Copy every record exactly. Nothing may be skipped.

• [Records]:
_____
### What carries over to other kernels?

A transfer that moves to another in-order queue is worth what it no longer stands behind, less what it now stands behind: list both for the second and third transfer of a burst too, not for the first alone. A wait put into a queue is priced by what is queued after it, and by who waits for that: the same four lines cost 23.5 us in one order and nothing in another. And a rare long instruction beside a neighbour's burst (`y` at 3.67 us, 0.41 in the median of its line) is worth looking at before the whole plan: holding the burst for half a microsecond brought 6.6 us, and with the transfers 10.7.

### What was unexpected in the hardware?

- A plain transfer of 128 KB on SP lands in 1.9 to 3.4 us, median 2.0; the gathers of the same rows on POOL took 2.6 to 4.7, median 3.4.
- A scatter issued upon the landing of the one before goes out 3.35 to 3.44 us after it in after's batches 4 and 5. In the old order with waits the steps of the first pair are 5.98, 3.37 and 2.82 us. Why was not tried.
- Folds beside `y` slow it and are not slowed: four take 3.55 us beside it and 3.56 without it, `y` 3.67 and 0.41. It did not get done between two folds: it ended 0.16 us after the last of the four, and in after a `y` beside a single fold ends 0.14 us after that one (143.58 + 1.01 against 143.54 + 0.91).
_____
• [Expected answer]:
### What carries over to other kernels?

A transfer that moves to another in-order queue is worth what it no longer stands behind, less what it now stands behind: list both for the second and third transfer of a burst too, not for the first alone. A wait put into a queue is priced by what is queued after it, and by who waits for that: the same four lines cost 23.5 us in one order and nothing in another. And a rare long instruction beside a neighbour's burst (`y` at 3.67 us, 0.41 in the median of its line) is worth looking at before the whole plan: holding the burst for half a microsecond brought 6.6 us, and with the transfers 10.7.

### What was unexpected in the hardware?

- A plain transfer of 128 KB on SP lands in 1.9 to 3.4 us, median 2.0; the gathers of the same rows on POOL took 2.6 to 4.7, median 3.4.
- A scatter issued upon the landing of the one before goes out 3.35 to 3.44 us after it in after's batches 4 and 5. In the old order with waits the steps of the first pair are 5.98, 3.37 and 2.82 us. Why was not tried.
- Folds beside `y` slow it and are not slowed: four take 3.55 us beside it and 3.56 without it, `y` 3.67 and 0.41. It did not get done between two folds: it ended 0.16 us after the last of the four, and in after a `y` beside a single fold ends 0.14 us after that one (143.58 + 1.01 against 143.54 + 0.91).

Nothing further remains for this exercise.